With 11 years of extensive experience in Medical Devices and IVDs, we possess the expertise to support the entire product lifecycle, spanning from initial discovery through testing, nonclinical work, clinical investigation, regulatory approvals, and efficient market entry. Bio State Consulting Pvt. Ltd. offers regulatory and product development consulting services tailored for Medical Devices and IVDs in India. We are the trusted consulting partner for companies of all sizes aiming to introduce innovative, safe, and effective products to the market.

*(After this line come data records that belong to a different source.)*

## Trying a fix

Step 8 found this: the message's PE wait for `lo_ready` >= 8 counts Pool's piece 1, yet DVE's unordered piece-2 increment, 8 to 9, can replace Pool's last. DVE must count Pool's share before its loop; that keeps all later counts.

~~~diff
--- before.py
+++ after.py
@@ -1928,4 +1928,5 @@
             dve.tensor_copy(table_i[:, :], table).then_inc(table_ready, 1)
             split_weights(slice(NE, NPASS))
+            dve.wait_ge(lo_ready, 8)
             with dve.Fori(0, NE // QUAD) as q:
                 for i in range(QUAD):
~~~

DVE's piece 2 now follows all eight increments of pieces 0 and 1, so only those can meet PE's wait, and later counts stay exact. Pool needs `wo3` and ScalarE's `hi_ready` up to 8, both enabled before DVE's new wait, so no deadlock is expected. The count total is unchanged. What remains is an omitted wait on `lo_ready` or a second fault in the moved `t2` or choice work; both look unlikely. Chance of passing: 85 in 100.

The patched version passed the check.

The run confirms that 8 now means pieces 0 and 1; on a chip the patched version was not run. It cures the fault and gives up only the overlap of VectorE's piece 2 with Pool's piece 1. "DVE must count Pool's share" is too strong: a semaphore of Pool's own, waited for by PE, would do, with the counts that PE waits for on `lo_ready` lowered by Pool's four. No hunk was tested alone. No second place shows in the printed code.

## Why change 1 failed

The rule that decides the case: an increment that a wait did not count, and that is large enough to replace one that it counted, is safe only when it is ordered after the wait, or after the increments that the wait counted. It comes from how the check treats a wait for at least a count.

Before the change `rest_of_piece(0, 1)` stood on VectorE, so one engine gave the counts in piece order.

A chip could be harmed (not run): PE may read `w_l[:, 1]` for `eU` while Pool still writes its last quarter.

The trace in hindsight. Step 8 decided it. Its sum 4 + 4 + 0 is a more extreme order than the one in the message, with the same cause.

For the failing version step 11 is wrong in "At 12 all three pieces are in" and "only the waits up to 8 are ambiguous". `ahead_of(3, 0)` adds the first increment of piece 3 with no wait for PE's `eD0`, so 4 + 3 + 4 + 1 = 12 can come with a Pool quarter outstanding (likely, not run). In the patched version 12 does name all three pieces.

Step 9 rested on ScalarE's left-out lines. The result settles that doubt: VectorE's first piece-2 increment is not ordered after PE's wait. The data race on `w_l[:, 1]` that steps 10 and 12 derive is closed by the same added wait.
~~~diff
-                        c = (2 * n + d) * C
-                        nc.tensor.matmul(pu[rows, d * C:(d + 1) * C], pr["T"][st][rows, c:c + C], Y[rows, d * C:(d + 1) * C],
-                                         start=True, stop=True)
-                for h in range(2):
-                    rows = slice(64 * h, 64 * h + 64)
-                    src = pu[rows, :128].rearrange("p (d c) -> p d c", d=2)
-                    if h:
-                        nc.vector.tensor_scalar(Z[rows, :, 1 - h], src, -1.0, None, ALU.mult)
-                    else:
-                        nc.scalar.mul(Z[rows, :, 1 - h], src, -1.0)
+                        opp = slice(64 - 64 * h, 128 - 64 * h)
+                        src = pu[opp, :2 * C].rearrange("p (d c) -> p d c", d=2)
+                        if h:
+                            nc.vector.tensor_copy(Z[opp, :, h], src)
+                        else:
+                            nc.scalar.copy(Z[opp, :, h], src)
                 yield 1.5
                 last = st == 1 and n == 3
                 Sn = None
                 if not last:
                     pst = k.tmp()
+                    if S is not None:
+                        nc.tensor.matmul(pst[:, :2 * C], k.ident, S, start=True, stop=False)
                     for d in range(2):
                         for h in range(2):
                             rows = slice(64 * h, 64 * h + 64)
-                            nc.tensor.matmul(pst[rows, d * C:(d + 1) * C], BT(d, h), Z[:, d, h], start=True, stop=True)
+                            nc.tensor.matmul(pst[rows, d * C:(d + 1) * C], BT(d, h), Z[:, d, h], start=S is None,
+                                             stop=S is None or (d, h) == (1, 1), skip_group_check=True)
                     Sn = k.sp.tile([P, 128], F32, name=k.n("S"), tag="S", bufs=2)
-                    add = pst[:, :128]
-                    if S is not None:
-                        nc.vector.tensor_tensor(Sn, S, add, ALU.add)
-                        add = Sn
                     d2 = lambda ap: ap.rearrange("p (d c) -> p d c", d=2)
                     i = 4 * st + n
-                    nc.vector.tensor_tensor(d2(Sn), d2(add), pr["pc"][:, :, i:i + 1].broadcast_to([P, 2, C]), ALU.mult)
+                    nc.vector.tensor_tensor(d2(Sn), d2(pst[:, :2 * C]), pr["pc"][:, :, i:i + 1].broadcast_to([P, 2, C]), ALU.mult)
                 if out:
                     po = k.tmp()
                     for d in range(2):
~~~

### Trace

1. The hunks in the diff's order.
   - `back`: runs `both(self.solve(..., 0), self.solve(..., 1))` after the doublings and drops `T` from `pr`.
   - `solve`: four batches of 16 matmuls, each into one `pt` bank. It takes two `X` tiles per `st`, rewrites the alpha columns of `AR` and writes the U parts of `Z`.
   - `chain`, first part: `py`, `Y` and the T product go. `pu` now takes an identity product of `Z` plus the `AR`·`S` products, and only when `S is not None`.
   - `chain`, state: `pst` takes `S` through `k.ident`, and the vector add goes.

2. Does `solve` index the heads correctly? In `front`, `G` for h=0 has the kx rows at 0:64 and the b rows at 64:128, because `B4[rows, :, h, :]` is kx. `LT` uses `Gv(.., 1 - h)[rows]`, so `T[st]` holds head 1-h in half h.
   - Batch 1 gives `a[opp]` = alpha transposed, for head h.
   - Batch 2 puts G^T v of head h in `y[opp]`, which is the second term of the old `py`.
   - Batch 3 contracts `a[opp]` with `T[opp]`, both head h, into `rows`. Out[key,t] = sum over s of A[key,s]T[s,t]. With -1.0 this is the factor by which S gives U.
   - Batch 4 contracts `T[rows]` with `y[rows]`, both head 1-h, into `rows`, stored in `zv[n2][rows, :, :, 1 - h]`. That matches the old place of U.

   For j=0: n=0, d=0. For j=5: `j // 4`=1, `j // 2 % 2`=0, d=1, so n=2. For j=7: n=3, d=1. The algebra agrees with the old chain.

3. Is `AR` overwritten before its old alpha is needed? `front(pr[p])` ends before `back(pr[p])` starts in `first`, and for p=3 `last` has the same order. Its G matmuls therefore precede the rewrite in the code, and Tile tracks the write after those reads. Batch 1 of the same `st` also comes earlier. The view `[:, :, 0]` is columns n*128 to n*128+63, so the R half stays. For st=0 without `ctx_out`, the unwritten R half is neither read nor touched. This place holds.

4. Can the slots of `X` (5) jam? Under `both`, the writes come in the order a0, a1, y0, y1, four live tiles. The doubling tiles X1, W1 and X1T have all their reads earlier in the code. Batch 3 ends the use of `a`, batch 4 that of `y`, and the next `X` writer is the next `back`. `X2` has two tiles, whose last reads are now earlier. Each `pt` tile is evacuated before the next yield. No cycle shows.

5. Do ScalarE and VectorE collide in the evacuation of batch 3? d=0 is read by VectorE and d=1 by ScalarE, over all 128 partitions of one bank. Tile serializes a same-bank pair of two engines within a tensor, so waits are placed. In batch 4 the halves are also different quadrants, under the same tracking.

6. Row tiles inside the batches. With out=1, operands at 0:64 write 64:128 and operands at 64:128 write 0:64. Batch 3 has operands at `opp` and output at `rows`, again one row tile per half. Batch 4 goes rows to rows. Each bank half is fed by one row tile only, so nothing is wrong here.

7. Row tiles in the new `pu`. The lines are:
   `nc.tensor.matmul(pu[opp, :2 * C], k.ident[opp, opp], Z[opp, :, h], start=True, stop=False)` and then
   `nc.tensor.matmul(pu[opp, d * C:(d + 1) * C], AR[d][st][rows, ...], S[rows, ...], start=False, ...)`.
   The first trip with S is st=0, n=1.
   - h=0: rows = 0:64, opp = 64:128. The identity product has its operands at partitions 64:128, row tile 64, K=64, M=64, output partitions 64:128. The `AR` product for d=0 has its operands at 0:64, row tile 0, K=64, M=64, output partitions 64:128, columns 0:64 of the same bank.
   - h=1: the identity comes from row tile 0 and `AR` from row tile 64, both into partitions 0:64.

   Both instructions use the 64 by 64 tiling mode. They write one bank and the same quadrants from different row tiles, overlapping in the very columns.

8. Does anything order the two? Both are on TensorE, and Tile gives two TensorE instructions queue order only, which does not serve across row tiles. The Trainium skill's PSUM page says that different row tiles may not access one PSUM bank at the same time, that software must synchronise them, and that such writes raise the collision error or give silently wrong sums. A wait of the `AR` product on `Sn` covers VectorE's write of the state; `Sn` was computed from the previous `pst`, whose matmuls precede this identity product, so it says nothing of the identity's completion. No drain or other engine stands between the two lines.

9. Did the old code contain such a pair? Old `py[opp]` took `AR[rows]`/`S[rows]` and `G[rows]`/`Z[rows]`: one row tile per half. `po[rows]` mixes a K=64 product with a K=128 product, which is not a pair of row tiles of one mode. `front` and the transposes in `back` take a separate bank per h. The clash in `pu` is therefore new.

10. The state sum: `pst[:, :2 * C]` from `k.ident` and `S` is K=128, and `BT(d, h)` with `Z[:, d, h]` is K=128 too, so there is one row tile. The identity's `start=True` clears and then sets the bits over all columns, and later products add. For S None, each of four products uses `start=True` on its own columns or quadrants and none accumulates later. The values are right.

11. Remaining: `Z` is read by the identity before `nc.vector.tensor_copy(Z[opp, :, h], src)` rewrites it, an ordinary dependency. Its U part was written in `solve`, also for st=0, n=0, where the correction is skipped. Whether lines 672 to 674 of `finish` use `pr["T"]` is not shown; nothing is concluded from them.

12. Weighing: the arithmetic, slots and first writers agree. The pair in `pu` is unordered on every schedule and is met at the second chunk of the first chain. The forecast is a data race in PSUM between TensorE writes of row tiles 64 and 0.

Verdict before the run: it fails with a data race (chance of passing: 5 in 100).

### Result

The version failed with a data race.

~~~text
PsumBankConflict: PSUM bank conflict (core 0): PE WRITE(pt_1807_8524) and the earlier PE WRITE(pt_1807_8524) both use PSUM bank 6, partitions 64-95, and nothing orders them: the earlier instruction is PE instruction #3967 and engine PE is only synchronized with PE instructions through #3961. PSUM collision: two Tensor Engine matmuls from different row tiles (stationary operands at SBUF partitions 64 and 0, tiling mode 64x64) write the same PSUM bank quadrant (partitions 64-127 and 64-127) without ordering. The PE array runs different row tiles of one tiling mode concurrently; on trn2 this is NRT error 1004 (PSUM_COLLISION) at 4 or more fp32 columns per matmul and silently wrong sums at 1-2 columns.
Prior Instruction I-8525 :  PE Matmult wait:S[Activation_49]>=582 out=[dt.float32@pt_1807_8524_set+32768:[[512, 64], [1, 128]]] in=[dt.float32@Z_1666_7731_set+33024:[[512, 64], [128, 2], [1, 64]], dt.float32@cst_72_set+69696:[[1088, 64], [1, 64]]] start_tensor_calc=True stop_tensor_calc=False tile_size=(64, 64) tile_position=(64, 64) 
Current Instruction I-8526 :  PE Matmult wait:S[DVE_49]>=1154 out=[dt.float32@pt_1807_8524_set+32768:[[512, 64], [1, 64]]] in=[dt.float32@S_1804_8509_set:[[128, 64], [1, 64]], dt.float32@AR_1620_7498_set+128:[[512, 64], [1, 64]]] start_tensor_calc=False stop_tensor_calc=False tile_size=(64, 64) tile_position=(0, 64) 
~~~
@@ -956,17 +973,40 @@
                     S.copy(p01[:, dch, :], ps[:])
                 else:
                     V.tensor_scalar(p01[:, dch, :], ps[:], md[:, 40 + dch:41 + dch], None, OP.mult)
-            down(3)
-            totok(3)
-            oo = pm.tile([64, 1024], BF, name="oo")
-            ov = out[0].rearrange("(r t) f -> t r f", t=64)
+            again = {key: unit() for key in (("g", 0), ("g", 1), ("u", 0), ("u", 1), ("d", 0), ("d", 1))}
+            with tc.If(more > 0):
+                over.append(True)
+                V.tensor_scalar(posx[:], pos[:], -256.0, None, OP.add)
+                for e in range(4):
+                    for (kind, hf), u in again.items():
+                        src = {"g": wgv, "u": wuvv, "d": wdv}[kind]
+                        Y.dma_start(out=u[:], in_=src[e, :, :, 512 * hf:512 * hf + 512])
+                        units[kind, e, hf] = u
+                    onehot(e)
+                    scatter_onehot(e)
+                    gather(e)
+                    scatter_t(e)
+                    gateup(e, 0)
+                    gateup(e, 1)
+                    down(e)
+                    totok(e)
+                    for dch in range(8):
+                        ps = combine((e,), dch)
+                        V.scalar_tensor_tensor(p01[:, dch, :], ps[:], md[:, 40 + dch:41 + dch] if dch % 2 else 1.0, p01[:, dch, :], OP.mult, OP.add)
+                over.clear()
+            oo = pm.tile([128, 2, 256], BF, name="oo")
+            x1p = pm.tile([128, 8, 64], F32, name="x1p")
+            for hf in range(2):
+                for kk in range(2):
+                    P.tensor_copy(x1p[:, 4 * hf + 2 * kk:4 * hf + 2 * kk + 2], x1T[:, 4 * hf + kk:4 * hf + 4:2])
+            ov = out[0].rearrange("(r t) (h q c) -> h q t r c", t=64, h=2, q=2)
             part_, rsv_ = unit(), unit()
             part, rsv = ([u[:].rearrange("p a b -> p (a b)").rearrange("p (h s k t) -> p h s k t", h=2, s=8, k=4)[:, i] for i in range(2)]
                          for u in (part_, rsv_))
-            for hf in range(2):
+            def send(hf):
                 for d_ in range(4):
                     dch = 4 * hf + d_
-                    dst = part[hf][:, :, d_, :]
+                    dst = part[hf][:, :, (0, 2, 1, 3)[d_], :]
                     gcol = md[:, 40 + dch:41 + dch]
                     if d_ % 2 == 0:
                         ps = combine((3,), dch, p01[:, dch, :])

We specialize in reliable regulatory consulting services covering all aspects of medical devices, including registration processes. With over 12 years of experience in the consulting industry, we facilitate product registrations with the Indian FDA (CDSCO). The Central Drugs Standard Control Organisation serves as India’s regulatory authority for Drugs, Medical Devices, and IVDs, guiding manufacturers through the regulatory landscape.
At Biostate, we assist in obtaining Registration Certifications and essential licenses such as Import License (MD 14) and Test License (MD 16), ensuring smooth product importation into India. As authorized agents, we deliver high-quality, professional services, fostering long-term partnerships. Our extensive expertise spans NIB evaluation of test kits, clinical trial approvals, product registrations, marketing authorizations, and import authorizations, providing prompt and comprehensive regulatory guidance.